Think about this for a second. In this era of WEB2.0 hype, we have the only company attempting to bring users together to create a real business or businesses. We have a talented and creative user base that is interested in these ideas. And we are getting ready to get a lot of attention as a major business periodical will publish a story about us late next month. Don't give up just yet.

The major change at TBE is this - we are going to create an "upcoming vote" blog and "upcoming vote" forum. The blog will list polls opening in the next few days. The forum is where you can discuss options that should be in the polls. When the polling day comes, the poll is posted. If you didn't get a chance to contribute your opinion, it's too late. Options will be pulled out the forums and posted so that you can vote. If no options are posted, Sean, or the teams, can make the decision without input from the crowd. We can't wait on every one of you to give us your opinion because this has to get done someday.

Finally, the equity issue is becoming a very big problem for us. Seriously, there may be no way around it without spending a whole bunch of money. Even if we give options or warrants or promises or anything like that, if there is a chance you end up with equity, the SEC requires us to go through an expensive disclosure process. However, if groups stay small, that is irrelevant. If you want to use TBE to find 5 people to start a company with and split the equity in that yourself, it is fine because that is a small number of people. So, next week there will be a vote on how TBE will solve this problem. If you have a proposed solution, post it in the forum and we will put it up for a vote.

There is one new open poll, about whether TBE should pursue other businesses right now or just focus on WOU. Many users seem not to like WOU, so perhaps those of you that don't would rather work on something else.

This has been an experiment, and round #1 has failed. Help us define the next direction for the site. Somewhere in all of this, there is a new way of doing business. Yes I know, you don't want to share it with the crowd because you want compensation for your idea. Didn't we cover the value of ideas already? Log in. Make TBE what you want it to be, but let's make it something other than a freerider's utopia.

October 13, 2005

Purposeful Giving

On Seth Godin's blog, he points to a school that was built in Nepal as a result of ebook sales he donated.

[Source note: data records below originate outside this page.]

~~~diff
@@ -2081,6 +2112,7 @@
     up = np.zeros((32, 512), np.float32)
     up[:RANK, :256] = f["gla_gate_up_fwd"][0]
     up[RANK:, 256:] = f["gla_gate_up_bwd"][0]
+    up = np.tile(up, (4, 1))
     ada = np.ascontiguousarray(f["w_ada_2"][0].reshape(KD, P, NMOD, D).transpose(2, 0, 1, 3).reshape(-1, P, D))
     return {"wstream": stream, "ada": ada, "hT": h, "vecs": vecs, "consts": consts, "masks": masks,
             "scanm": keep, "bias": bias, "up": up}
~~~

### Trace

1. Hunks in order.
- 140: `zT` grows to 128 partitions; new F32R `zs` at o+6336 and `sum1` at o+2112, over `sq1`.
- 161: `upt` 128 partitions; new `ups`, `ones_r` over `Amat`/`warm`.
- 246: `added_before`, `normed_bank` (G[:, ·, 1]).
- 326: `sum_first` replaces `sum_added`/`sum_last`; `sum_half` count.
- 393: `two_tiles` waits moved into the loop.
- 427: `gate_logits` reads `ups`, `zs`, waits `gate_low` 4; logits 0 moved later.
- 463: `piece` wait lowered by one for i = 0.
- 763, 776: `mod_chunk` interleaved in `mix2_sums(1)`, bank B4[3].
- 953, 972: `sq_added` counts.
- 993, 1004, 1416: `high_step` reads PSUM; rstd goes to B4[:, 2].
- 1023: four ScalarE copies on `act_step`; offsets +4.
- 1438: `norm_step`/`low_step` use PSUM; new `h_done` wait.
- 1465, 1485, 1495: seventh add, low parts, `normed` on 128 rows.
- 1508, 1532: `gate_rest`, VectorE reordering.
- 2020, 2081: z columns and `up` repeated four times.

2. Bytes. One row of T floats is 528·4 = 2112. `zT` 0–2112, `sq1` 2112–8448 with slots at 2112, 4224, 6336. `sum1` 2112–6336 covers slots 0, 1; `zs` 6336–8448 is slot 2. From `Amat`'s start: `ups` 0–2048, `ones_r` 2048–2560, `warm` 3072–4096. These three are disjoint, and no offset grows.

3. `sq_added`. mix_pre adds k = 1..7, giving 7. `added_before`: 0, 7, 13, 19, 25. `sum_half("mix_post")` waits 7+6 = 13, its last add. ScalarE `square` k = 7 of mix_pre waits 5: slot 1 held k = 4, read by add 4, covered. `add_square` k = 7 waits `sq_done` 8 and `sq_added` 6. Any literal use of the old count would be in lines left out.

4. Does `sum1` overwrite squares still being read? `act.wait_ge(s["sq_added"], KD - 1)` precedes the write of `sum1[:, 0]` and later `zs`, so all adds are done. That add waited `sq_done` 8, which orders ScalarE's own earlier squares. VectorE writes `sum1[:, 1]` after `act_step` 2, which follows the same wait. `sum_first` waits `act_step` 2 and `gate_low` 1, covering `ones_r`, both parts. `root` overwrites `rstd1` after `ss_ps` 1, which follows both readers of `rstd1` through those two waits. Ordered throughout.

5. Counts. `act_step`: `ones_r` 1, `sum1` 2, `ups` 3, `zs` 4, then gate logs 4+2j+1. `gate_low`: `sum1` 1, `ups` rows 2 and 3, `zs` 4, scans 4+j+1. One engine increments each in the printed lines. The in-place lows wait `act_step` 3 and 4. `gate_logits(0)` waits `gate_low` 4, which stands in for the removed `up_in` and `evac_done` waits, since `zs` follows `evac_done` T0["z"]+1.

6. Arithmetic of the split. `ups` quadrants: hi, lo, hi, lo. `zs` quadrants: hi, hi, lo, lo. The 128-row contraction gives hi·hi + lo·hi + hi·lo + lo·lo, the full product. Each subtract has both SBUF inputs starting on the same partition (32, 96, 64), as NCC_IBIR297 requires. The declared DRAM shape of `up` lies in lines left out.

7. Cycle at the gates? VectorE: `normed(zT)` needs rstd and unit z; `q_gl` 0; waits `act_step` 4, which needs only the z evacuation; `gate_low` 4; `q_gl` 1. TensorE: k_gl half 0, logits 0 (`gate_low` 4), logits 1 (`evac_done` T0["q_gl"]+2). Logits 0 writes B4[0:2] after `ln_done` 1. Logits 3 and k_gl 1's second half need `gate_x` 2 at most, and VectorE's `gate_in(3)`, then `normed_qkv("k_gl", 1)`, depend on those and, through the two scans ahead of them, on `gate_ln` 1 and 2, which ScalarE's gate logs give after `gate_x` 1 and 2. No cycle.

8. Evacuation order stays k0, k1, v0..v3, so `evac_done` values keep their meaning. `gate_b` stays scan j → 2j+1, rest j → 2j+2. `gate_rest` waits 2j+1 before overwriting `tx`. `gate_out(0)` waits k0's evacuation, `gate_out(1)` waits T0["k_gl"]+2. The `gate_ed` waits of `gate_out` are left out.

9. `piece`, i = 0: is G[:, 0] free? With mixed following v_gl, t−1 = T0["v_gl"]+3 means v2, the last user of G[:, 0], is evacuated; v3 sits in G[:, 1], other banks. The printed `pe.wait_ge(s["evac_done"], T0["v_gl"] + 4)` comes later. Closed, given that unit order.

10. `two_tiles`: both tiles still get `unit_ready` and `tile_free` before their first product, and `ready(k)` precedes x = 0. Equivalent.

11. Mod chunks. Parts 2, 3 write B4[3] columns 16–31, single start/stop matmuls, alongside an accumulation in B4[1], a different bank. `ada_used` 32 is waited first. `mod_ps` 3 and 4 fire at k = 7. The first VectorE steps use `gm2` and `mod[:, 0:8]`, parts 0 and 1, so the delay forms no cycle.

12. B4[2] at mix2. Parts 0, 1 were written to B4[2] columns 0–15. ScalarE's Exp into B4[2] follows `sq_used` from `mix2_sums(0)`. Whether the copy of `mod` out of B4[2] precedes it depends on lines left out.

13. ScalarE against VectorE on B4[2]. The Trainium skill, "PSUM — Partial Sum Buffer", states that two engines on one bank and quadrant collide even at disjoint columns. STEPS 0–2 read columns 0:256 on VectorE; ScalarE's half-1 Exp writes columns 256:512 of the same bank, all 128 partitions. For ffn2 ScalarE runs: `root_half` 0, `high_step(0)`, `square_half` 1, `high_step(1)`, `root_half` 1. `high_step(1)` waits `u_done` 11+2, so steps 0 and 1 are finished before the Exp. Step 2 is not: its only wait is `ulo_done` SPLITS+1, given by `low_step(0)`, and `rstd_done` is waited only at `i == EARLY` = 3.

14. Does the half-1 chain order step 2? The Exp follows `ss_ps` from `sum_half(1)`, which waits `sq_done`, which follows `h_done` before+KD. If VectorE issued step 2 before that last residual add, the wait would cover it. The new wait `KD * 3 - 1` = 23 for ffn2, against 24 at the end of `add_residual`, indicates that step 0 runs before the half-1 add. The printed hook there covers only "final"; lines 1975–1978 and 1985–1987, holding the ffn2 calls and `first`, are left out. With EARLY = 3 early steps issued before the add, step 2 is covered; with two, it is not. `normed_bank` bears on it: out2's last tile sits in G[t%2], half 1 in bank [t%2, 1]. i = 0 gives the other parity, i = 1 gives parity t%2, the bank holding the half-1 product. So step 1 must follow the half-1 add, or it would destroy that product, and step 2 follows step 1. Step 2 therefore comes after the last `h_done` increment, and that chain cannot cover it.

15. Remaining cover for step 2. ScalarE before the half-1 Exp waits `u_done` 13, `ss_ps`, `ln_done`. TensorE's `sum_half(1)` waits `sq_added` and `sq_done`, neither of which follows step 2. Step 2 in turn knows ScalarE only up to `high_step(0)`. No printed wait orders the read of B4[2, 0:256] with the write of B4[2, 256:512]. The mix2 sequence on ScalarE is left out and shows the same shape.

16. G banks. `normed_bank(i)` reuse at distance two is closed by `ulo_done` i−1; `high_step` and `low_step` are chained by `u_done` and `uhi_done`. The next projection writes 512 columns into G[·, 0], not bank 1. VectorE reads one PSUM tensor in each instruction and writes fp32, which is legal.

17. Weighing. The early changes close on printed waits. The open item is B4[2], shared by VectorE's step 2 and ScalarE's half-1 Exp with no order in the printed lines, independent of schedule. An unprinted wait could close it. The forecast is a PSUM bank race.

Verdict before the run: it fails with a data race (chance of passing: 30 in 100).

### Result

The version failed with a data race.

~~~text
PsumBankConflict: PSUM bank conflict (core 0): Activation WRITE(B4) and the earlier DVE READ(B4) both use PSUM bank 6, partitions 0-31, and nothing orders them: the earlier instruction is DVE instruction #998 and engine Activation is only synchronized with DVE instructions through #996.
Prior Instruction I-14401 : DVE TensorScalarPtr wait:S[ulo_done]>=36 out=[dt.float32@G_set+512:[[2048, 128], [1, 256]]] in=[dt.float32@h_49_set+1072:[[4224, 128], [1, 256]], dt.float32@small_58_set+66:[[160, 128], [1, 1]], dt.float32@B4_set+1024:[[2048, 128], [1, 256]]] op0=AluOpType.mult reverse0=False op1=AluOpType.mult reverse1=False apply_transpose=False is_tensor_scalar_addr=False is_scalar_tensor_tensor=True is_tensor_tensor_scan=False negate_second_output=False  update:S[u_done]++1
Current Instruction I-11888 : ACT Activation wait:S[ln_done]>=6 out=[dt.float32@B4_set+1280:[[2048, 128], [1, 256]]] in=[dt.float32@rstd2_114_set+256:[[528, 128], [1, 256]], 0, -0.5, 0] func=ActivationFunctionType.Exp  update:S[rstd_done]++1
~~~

I think that this is a very smart move. It seems like everybody is jumping on the cause-related marketing band wagon. This means that it's less unique to say, "A % of sales are donated to charity."

With that said, do you think the desperate for money idea has a relation to this. Corporations could donate to the best stories and get a better return on their donations.

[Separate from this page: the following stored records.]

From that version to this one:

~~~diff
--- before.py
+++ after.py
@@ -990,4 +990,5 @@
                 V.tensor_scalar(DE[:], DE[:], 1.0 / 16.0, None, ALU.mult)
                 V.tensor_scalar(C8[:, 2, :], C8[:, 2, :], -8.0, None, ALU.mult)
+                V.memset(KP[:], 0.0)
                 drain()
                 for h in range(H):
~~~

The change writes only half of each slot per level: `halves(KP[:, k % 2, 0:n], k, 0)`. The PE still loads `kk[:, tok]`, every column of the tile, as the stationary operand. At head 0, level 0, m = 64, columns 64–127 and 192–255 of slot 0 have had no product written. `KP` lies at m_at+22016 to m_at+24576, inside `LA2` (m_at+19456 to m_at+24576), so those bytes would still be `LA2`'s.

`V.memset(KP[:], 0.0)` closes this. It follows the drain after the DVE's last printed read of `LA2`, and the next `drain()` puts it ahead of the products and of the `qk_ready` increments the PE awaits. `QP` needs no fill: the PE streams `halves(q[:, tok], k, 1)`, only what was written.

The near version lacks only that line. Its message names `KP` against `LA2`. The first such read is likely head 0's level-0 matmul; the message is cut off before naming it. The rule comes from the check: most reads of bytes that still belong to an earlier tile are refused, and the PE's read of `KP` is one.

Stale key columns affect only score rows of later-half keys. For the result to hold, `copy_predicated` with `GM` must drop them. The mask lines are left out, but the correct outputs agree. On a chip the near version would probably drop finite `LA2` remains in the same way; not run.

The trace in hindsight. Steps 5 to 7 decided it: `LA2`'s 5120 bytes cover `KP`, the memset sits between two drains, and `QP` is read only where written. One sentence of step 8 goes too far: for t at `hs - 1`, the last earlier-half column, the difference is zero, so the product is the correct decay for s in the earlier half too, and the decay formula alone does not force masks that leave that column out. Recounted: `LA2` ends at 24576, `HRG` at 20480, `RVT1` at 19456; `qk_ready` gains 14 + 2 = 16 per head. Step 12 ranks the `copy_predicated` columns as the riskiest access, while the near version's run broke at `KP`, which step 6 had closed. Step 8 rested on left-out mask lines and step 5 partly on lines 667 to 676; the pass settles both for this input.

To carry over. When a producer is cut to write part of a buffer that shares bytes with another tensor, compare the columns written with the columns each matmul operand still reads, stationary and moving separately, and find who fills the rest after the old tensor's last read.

In my experience in the nonprofit world, many sell themselves with stories of top alumni, not statistical analysis on the impact they've made.

October 09, 2005

Million Dollar Home Page

Million Dollar Home Page is the perfect example of a one day idea. It was created by a graduating high school senior and only involves basic HTML knowledge. It was setup in a few days with the only costs being web hosting and domain registration. Two months later, it gets over 100K visitors a day and has made its founder over $300,000.

If you had thought of this idea, would you have pursued it? While this idea is one of the rare ideas that manage to breakout, I think it is possible over-time to refine one's thinking to the point that the probability of having a breakout idea is high. Furthermore, I think we live in a unique era where the time and money involved to create one of these ideas is extremely small.

It is commonly accepted that 10% of an company's success is inspiration and the other 90% is perspiration. One day ideas turn this upside down.